WHAT IS EXPECTED:
Extract all lines that hold "more" from the records below.

Source records
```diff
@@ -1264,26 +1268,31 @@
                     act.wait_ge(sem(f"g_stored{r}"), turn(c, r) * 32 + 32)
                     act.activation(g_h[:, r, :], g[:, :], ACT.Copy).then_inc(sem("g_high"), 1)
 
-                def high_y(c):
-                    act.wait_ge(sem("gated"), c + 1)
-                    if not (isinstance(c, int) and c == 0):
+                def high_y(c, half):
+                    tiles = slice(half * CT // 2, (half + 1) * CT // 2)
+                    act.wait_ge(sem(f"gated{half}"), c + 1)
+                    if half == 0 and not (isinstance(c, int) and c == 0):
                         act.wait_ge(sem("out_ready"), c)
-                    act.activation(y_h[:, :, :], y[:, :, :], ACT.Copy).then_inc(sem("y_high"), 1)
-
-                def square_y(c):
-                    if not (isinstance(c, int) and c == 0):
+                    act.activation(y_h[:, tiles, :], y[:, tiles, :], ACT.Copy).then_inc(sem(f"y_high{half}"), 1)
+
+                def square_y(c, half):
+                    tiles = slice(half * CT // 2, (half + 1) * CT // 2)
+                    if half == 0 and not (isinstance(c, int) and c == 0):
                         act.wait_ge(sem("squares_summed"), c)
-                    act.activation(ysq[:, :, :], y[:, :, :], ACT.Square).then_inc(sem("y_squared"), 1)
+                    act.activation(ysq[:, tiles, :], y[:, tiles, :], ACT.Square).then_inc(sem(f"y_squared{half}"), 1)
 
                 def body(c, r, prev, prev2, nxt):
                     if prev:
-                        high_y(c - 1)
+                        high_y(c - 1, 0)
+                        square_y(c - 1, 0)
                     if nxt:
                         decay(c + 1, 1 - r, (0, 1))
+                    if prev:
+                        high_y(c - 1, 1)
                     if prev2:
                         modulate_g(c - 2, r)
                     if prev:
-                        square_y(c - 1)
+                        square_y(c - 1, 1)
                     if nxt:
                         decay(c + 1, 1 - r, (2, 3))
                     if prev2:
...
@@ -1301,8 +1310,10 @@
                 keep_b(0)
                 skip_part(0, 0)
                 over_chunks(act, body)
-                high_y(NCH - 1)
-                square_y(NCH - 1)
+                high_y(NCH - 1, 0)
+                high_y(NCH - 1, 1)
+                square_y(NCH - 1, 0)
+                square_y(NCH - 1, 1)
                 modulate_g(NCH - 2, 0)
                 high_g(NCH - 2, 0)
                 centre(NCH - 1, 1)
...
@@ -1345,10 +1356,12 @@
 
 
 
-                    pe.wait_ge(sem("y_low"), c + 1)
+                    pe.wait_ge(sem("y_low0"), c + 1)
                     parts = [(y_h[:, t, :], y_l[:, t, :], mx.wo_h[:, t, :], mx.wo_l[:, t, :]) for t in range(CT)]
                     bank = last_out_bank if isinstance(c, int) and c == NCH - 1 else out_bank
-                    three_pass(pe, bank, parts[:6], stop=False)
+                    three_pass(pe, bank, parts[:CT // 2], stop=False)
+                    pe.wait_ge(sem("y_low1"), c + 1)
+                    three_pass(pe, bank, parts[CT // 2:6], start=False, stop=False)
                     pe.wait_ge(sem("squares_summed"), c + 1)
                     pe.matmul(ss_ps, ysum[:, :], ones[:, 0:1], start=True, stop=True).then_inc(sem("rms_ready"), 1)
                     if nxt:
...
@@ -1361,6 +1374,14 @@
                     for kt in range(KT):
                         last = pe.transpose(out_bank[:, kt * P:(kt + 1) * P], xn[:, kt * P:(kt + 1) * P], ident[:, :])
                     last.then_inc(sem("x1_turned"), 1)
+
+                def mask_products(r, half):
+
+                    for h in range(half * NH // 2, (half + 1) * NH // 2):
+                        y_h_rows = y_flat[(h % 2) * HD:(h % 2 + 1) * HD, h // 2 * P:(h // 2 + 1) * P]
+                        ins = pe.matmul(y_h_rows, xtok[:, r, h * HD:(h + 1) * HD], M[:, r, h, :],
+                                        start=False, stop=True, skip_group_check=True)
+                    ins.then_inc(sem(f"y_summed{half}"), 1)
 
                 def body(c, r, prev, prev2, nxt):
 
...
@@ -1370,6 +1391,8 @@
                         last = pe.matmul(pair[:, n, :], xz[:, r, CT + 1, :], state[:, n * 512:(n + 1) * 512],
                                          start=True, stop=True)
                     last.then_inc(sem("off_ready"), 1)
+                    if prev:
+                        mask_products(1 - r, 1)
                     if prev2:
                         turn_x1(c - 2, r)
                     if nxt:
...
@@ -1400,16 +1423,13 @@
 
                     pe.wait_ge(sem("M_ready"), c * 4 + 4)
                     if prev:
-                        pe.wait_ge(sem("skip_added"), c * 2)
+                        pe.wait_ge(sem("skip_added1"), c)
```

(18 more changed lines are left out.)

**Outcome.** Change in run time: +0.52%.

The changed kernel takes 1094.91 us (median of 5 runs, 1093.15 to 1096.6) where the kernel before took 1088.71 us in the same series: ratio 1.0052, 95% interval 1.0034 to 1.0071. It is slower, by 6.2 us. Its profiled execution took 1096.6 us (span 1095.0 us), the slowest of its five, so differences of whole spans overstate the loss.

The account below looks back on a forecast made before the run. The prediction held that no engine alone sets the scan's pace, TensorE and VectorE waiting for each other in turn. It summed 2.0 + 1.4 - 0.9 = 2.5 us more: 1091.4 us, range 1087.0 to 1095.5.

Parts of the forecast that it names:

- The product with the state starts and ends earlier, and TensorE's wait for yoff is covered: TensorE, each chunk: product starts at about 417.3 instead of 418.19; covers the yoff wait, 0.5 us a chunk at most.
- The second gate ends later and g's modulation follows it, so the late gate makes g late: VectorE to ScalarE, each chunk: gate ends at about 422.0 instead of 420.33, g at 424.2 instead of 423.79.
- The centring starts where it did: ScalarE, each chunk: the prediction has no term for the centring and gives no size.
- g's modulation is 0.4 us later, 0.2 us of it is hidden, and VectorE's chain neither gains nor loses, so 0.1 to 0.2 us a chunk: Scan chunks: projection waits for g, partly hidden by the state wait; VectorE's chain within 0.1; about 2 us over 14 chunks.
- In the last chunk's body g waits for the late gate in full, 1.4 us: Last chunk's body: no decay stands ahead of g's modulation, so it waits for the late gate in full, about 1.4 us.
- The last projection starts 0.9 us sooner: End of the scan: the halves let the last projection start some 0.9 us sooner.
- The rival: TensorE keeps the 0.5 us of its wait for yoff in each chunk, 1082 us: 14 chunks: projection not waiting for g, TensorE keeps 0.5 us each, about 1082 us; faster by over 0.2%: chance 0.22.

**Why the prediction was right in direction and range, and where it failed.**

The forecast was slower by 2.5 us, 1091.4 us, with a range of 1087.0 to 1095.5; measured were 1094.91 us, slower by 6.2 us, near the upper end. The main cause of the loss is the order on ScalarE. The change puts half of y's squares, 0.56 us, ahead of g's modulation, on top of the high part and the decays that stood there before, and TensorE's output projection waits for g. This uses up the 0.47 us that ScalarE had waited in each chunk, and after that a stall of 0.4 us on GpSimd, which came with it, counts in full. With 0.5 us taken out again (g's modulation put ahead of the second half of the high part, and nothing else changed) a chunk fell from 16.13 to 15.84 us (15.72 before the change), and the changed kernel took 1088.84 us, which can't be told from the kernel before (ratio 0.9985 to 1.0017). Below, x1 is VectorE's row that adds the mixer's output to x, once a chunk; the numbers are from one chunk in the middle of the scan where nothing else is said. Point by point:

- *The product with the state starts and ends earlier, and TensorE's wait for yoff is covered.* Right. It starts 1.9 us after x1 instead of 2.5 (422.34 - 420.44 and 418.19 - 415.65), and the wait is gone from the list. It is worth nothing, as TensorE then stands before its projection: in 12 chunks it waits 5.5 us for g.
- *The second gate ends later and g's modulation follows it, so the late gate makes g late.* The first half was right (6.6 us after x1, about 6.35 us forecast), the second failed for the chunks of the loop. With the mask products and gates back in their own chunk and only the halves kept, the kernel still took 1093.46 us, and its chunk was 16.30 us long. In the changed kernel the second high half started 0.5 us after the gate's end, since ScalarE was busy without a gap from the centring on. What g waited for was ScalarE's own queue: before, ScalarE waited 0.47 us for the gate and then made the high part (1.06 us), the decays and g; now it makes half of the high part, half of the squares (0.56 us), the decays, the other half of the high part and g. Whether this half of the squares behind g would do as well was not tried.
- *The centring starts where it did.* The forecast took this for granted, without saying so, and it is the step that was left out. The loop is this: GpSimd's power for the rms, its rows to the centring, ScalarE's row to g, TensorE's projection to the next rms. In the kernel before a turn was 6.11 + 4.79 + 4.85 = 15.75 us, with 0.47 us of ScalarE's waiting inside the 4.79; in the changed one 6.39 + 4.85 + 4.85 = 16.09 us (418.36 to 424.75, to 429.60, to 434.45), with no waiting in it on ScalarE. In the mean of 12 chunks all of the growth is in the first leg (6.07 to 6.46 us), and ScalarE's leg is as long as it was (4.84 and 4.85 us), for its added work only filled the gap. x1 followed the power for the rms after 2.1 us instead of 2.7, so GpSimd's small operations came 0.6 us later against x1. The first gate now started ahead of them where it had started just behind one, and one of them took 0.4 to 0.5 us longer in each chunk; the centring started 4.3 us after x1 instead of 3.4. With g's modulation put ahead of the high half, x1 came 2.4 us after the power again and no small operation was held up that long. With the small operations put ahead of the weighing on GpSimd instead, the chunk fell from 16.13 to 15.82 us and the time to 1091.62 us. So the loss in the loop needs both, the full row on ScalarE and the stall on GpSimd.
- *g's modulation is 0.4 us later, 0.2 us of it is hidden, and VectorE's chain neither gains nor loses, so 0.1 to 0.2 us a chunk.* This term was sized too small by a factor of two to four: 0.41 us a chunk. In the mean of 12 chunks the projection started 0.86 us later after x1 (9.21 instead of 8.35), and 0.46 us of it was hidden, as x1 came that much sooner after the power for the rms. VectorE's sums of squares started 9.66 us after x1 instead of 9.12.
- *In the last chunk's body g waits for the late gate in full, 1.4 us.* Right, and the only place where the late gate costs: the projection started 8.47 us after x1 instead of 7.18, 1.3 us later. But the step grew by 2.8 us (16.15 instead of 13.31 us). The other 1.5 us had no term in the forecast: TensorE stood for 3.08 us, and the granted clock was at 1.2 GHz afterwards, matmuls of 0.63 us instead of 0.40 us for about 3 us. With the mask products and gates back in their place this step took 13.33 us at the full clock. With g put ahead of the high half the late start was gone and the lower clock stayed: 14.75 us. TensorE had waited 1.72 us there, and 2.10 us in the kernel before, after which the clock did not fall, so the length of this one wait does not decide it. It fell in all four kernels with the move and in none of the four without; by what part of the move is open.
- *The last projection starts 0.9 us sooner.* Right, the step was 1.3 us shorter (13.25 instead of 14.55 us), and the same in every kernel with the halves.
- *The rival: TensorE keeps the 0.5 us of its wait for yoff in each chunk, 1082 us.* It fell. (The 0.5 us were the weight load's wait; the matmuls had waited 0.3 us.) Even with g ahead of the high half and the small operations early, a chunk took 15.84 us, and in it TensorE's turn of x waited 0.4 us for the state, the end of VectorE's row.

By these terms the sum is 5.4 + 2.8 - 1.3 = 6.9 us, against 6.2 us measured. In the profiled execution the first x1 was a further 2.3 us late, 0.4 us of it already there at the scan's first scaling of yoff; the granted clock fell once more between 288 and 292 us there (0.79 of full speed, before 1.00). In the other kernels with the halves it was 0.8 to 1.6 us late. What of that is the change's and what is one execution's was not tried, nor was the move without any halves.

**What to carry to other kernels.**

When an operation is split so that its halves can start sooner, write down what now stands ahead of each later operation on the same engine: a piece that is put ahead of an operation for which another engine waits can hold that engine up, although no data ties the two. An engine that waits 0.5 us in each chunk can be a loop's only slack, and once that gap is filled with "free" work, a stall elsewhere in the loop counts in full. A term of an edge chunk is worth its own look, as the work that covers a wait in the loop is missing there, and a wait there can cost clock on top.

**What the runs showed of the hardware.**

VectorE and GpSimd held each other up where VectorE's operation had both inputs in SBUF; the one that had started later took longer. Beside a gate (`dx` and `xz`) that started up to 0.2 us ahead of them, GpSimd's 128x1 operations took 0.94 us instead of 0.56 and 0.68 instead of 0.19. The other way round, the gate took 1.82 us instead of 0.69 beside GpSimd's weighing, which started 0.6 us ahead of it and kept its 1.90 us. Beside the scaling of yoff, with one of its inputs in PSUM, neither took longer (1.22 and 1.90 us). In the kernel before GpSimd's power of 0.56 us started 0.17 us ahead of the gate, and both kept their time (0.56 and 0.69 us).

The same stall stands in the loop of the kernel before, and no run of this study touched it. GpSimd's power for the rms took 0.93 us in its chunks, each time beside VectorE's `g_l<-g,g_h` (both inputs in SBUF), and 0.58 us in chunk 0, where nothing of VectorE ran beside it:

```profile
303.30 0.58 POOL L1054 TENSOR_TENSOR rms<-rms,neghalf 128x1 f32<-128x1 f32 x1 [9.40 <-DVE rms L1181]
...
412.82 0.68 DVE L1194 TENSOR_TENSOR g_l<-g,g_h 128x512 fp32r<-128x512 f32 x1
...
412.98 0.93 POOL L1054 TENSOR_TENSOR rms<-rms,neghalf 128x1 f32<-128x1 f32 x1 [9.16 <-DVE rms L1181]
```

RESULT OF THIS EXERCISE:
(18 more changed lines are left out.)
The account below looks back on a forecast made before the run. The prediction held that no engine alone sets the scan's pace, TensorE and VectorE waiting for each other in turn. It summed 2.0 + 1.4 - 0.9 = 2.5 us more: 1091.4 us, range 1087.0 to 1095.5.
By these terms the sum is 5.4 + 2.8 - 1.3 = 6.9 us, against 6.2 us measured. In the profiled execution the first x1 was a further 2.3 us late, 0.4 us of it already there at the scan's first scaling of yoff; the granted clock fell once more between 288 and 292 us there (0.79 of full speed, before 1.00). In the other kernels with the halves it was 0.8 to 1.6 us late. What of that is the change's and what is one execution's was not tried, nor was the move without any halves.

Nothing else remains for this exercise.